Veja o trailer do filme Sunshine - Alerta Solar

Sunshine - Alerta Solar

Sunshine - Alerta Solar

Sobre o que é Sunshine - Alerta Solar

O Sol está morrendo. A humanidade, portanto, também. Essa é a premissa crua de Sunshine - Alerta Solar, sci-fi cerebral lançado por Danny Boyle em 2007.

A nave Icarus II carrega uma bomba atômica do tamanho de Manhattan com a missão de reacender a estrela. Oito astronautas assumem uma viagem sem contato com a Terra. Tudo muda quando eles captam o sinal de S.O.S. da Icarus I, missão anterior que sumiu há sete anos.

Resumindo: a tripulação precisa decidir se segue o plano original ou arrisca tudo para investigar a nave fantasma. A decisão vai jogar a Icarus II numa espiral de panes, dilemas e mortes.

Linha do tempo e legado

Sunshine estreou nos cinemas em 13 de abril de 2007, três anos depois do cultuado 28 Days Later, primeiro grande êxito pós-Trainspotting de Danny Boyle. Foi pensado como parte de uma trilogia sci-fi do diretor, mas os planos morreram em função da recepção morna nas bilheterias.

Mesmo sem ganhar o público em 2007, o tempo foi generoso com o longa. Hoje, é citado como referência obrigatória ao lado de Perdido em Marte e citado por cineastas como um dos sci-fis físicos mais bonitos dos anos 2000.

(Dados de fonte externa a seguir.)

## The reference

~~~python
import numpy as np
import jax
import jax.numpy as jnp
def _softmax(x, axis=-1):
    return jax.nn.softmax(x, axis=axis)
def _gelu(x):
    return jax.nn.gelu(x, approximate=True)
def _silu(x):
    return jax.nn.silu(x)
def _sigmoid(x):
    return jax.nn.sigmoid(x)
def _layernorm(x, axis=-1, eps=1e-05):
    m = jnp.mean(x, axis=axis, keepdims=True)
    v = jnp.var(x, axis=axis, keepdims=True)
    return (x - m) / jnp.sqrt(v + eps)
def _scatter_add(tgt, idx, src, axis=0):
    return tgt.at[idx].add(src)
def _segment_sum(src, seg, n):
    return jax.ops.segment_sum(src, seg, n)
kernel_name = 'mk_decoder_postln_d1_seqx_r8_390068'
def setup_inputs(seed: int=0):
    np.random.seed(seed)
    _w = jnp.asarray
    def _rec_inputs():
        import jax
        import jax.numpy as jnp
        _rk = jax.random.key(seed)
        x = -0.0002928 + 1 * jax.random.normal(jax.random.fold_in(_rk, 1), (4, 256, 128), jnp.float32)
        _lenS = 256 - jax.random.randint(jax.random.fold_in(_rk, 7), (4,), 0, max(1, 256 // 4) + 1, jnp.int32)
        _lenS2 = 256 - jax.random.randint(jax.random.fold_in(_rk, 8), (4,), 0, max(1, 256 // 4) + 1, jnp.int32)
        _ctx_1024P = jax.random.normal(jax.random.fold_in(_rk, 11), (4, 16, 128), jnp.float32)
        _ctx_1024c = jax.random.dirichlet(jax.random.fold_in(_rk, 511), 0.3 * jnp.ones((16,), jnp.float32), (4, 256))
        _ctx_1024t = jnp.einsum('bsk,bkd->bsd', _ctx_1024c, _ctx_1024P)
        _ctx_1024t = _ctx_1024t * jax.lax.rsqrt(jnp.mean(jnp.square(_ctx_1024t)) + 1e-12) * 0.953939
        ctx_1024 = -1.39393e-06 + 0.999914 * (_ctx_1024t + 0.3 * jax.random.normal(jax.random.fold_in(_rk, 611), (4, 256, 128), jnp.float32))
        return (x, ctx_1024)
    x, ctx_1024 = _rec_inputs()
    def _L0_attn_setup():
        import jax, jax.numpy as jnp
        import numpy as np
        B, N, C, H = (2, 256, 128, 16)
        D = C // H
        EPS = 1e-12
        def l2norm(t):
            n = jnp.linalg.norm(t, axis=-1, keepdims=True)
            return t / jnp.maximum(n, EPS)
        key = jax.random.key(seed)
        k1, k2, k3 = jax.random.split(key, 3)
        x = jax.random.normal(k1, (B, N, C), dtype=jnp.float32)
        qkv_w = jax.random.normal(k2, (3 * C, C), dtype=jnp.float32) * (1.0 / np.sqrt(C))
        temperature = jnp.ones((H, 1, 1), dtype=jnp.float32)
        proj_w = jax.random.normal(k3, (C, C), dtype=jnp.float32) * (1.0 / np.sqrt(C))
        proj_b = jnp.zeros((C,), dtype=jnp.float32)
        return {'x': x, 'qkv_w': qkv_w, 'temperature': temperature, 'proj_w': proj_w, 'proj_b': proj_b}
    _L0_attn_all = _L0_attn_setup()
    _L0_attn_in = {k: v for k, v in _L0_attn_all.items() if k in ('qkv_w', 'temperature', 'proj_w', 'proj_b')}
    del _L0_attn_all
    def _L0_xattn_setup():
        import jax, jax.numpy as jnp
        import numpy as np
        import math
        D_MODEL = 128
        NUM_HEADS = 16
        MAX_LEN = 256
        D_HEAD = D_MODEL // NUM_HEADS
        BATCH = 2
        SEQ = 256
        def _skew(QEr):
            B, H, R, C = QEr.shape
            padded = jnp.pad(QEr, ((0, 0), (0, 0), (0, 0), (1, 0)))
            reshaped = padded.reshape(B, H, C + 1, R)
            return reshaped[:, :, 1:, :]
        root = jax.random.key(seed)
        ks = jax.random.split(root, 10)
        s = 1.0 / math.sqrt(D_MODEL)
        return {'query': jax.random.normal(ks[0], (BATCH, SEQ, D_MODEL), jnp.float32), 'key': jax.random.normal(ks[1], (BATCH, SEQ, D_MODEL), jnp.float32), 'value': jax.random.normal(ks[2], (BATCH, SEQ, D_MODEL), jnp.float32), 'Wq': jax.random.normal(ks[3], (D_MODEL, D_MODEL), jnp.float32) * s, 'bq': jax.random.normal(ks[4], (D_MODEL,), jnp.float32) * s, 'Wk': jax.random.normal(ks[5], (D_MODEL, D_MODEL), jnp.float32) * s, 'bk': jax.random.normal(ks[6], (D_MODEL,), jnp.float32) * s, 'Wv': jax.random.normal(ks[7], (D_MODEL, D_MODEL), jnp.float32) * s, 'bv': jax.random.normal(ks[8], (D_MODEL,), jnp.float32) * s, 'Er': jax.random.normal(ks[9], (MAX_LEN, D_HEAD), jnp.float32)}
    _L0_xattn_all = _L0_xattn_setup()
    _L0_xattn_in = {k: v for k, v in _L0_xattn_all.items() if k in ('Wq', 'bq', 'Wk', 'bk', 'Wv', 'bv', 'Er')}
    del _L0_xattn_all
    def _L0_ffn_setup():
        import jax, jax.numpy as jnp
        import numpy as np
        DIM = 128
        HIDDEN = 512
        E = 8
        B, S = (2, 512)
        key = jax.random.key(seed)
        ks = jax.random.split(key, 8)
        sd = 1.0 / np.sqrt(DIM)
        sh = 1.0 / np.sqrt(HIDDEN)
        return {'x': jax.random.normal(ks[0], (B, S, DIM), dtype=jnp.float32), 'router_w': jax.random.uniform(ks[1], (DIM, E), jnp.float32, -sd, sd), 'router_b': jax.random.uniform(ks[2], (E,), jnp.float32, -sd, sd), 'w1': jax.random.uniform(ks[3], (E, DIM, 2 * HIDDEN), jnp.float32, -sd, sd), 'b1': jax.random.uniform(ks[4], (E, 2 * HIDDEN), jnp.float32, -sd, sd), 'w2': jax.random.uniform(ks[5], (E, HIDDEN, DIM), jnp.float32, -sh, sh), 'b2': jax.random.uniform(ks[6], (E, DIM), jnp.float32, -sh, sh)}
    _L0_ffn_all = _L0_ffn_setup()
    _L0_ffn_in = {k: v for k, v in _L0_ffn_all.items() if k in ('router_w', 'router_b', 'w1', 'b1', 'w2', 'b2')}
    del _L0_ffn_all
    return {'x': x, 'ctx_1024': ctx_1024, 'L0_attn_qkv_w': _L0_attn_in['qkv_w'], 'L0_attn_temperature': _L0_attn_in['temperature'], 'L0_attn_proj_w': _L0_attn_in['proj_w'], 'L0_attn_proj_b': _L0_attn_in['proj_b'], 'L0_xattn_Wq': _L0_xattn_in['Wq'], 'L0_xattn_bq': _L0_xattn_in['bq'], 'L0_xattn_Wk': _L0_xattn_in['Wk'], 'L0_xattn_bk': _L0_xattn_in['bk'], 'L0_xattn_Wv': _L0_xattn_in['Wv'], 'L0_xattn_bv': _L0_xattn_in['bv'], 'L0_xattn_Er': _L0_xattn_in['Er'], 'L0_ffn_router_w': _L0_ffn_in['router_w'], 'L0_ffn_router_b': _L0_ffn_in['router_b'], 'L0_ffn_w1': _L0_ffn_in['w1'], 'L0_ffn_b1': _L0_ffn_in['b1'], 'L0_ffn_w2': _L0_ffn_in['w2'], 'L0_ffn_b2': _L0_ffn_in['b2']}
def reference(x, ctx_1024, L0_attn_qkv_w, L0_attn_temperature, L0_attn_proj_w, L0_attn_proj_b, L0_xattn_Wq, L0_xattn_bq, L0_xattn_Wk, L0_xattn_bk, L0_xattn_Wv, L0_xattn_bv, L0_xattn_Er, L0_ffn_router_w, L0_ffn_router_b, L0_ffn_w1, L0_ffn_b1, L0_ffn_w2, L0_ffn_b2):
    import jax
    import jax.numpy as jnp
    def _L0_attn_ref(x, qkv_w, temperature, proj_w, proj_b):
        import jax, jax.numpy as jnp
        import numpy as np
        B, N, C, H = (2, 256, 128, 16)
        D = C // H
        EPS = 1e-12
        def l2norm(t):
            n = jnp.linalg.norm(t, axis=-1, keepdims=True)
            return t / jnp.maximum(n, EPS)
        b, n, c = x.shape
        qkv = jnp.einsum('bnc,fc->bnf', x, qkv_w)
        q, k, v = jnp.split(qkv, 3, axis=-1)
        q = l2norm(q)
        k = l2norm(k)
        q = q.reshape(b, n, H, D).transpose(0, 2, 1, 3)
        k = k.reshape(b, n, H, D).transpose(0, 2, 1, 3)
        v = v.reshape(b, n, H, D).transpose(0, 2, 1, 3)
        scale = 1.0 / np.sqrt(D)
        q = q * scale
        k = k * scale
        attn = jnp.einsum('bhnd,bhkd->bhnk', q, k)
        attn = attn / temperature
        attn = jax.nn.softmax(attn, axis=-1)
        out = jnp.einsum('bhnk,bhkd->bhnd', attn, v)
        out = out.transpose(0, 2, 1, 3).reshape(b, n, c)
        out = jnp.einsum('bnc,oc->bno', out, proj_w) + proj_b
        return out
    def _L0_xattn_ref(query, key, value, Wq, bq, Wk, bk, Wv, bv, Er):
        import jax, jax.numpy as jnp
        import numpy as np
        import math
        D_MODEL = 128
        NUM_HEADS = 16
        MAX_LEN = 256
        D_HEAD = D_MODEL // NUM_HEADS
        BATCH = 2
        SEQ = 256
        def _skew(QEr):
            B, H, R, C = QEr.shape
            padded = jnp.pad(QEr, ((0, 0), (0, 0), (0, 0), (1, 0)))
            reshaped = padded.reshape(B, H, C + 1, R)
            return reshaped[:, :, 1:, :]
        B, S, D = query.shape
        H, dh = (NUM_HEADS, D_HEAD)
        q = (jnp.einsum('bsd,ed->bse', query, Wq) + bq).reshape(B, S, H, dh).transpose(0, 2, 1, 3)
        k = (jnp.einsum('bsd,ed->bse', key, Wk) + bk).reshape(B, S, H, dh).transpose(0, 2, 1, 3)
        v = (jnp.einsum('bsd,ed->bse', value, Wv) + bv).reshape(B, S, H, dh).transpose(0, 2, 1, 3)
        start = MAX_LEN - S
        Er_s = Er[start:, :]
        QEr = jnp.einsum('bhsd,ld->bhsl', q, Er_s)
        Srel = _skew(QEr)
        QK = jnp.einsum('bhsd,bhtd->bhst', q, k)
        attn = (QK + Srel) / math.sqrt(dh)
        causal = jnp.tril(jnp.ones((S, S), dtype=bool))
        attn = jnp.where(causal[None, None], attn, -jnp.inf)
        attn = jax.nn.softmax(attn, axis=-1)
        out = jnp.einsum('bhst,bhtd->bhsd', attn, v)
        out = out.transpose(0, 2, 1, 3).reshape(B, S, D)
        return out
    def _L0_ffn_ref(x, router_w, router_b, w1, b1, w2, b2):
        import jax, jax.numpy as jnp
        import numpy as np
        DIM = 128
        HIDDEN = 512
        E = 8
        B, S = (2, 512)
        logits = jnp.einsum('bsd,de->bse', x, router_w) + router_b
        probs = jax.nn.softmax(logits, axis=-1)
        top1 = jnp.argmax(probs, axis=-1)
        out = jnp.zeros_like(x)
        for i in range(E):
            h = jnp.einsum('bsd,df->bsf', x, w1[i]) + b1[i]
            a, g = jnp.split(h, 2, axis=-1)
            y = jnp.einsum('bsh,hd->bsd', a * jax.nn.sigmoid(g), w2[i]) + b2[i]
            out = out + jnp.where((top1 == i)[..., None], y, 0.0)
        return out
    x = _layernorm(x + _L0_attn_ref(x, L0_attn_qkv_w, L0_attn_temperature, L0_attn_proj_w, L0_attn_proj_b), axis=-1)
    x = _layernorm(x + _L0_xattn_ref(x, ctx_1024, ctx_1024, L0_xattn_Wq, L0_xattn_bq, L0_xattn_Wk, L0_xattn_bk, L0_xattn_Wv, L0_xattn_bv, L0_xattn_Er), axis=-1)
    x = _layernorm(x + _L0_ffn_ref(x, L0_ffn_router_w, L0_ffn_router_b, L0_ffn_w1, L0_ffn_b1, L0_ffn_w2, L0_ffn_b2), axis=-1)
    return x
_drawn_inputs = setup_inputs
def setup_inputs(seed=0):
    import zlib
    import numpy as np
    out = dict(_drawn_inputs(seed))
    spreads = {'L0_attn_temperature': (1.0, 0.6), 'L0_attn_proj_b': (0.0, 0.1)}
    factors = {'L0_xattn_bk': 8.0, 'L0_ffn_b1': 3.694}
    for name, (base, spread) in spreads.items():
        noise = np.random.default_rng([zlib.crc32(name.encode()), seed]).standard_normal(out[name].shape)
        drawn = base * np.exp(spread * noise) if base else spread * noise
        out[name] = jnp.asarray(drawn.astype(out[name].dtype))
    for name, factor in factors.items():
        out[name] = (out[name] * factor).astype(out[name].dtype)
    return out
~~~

Sem Oscars, sem palmas em Cannes, mas com um status cult sólido entre fãs de ficção científica de ideias e não só de efeitos.

Vale o ingresso?

Ponto alto: a primeira hora é praticamente irresistível. Boyle usa o Sol como personagem, Cillian Murphy segura o peso da dúvida cósmica no rosto, e a trilha sonora de John Murphy e Underworld transforma a radiação em trilha eletrônica.

Ponto alto 2: o design de som e a direção de arte vendem o vácuo, o calor, a claustrofobia. Você sente a pressão subir junto com a tripulação.

Ponto fraco: o terceiro ato quebra o tom. O filme vira terror slasher quase do nada, troca o dilema filosófico por sustos baratos e abandona a elegância que tinha construído até ali. É a mesma mudança de registro que rendeu muitas críticas na estreia.

Vale o ingresso? Sim, mas vá sabendo do solavanco. É um sci-fi A+ nos dois primeiros atos e um C honesto no terceiro.

  • O roteiro nasceu como o primeiro filme de uma trilogia sci-fi de Danny Boyle, chamada "Science Fiction", mas a sequência foi engavetada.
  • O físico Brian Cox, da Universidade de Manchester, foi consultor do roteiro para garantir que a aproximação do Sol e a física da bomba parecessem minimamente críveis.
  • Toda a iluminação do Sol nas cenas externas foi simulada em estúdio com lâmpadas de avião modificadas, porque filmar perto da estrela obviamente não era uma opção.

Sunshine - Alerta Solar é bom? Sim, é um dos sci-fis subestimados mais bonitos dos anos 2000, com duas horas de tensão cósmica e um elenco em estado de graça. O terceiro ato derrapa, mas não estraga o que veio antes.

Sunshine - Alerta Solar é do mesmo diretor de Trainspotting? Exato. Danny Boyle, de Trainspotting - Sem Limites e Steve Jobs, dirige o longa, e a assinatura dele aparece no corte nervoso e na trilha eletrônica pulsante.

Sunshine - Alerta Solar tem cena pós-créditos? Não. O longa termina antes dos créditos finais, sem teaser, sem gancho, sem easter egg escondido. Quando acabar, acabou.

Pra quem é este filme:

  • Fãs de sci-fi físico e intelectual, que acham 2001 subestimado e amam a ideia de filme cujo vilão é uma equação.
  • Devotos de Danny Boyle e da estética pós-Trainspotting, interessados em conferir o perfil cinematográfico do diretor fora da realidade britânica.
  • Curiosos pela filmografia inicial de Cillian Murphy, Chris Evans e Michelle Yeoh, todos antes de virarem nomes de blockbuster global.